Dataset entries
○ ○ ○ ○ ○

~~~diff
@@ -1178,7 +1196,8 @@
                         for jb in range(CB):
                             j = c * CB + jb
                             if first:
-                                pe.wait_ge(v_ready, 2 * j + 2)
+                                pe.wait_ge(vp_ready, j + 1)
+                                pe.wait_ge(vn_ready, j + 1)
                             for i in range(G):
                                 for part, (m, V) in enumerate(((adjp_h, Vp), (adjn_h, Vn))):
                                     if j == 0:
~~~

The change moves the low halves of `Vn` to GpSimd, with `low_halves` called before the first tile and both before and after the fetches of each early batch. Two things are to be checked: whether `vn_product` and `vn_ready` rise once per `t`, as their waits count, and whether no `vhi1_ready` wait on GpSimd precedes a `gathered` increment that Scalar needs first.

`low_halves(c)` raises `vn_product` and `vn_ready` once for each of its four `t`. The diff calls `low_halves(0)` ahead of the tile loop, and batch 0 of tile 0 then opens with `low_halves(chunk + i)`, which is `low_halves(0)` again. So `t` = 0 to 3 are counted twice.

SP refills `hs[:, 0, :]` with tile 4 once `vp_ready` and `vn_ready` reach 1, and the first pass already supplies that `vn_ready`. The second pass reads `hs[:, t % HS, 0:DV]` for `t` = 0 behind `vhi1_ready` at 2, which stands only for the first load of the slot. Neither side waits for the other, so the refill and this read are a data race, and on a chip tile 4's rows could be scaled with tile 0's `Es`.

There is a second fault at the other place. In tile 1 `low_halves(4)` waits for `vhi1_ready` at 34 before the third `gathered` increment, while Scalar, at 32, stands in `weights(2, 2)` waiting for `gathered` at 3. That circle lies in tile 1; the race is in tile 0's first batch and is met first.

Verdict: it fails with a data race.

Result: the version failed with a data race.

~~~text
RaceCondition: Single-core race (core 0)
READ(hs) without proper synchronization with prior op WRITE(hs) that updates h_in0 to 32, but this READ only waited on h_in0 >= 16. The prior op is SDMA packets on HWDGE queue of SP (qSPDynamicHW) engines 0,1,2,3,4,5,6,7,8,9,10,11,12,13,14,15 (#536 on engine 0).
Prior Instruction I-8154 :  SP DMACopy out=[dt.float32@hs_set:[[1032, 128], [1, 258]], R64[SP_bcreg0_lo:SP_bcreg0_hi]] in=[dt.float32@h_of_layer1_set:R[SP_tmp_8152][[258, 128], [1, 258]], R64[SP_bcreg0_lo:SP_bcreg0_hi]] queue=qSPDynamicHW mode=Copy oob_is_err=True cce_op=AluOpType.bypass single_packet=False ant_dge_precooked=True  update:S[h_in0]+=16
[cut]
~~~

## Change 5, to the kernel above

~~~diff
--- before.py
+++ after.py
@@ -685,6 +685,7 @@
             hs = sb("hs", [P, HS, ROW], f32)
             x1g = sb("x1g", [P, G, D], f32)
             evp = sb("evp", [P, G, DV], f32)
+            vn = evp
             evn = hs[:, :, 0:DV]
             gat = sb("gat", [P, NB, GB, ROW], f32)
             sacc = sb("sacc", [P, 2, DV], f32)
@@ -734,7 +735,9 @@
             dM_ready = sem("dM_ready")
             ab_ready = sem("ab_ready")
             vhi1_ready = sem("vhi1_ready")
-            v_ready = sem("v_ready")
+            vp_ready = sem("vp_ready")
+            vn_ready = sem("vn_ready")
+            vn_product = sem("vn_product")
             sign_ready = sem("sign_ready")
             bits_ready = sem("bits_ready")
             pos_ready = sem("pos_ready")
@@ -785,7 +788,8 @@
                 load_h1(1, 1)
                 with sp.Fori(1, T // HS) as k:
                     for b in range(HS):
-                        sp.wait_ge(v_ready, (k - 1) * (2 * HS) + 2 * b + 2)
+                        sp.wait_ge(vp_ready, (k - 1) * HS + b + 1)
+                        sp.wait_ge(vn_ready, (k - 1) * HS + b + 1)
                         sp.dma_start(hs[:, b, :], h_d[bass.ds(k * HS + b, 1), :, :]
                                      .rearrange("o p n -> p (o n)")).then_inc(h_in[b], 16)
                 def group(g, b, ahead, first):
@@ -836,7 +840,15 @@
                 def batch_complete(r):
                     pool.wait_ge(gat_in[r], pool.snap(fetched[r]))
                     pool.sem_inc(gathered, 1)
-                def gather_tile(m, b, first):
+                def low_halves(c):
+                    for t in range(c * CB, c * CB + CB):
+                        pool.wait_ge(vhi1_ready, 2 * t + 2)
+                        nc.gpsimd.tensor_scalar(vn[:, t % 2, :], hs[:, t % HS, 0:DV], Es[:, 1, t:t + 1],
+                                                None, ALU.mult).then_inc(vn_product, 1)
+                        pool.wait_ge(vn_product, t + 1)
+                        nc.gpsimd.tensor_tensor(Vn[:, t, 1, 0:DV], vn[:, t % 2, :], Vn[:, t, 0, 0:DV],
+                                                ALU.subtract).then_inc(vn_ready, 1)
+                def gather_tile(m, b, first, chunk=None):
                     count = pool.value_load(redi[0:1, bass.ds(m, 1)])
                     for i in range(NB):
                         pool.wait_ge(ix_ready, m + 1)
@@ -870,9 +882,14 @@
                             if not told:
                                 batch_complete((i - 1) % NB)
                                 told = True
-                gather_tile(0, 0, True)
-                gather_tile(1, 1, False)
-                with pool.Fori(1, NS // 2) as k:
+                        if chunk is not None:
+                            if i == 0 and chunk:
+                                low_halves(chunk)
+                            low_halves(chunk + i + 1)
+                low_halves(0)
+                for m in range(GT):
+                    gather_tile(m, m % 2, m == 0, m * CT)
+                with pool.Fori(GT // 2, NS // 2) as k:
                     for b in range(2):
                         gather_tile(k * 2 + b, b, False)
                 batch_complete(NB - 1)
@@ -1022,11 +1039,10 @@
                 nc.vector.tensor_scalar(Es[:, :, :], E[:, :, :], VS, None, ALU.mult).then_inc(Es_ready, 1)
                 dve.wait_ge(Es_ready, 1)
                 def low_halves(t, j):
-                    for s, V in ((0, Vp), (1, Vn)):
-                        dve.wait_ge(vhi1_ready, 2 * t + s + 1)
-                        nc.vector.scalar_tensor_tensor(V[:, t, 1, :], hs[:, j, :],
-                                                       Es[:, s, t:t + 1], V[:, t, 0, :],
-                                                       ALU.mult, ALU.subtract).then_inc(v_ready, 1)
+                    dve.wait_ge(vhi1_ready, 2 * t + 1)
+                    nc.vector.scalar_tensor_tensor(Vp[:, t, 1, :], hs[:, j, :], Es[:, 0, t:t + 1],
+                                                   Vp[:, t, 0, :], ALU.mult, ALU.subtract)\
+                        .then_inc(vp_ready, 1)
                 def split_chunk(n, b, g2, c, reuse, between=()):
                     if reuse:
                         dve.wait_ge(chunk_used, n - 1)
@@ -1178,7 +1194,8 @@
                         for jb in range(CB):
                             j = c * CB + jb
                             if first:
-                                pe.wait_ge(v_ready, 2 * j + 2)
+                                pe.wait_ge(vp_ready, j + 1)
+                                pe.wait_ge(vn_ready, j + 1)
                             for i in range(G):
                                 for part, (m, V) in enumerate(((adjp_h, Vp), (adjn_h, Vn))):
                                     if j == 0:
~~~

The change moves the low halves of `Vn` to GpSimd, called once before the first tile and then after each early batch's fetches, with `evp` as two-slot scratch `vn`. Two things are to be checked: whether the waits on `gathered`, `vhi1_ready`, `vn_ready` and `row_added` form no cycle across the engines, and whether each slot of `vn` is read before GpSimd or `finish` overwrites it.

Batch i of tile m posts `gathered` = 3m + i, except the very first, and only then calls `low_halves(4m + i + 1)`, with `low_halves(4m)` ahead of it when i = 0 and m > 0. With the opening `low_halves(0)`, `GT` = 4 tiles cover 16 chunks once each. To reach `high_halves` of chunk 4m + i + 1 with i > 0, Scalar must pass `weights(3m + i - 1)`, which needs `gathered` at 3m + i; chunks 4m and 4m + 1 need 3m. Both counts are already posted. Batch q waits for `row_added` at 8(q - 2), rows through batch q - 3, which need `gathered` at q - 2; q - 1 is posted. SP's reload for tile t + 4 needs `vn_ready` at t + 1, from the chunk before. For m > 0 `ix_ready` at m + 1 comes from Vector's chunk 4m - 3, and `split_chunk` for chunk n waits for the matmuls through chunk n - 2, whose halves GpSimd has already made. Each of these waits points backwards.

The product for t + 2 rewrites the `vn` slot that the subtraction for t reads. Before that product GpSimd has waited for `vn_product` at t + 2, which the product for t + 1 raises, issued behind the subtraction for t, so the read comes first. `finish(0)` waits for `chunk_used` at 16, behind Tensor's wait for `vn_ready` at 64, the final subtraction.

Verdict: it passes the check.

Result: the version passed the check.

○ ○ ○ ○ ○

Your task
Please return only the lines above, starting at the line that has "There is a second" and ending at the line that has "Verdict: it fails with a data race.", keeping both and leaving each one unchanged.

Your solution
There is a second fault at the other place. In tile 1 `low_halves(4)` waits for `vhi1_ready` at 34 before the third `gathered` increment, while Scalar, at 32, stands in `weights(2, 2)` waiting for `gathered` at 3. That circle lies in tile 1; the race is in tile 0's first batch and is met first.

Verdict: it fails with a data race.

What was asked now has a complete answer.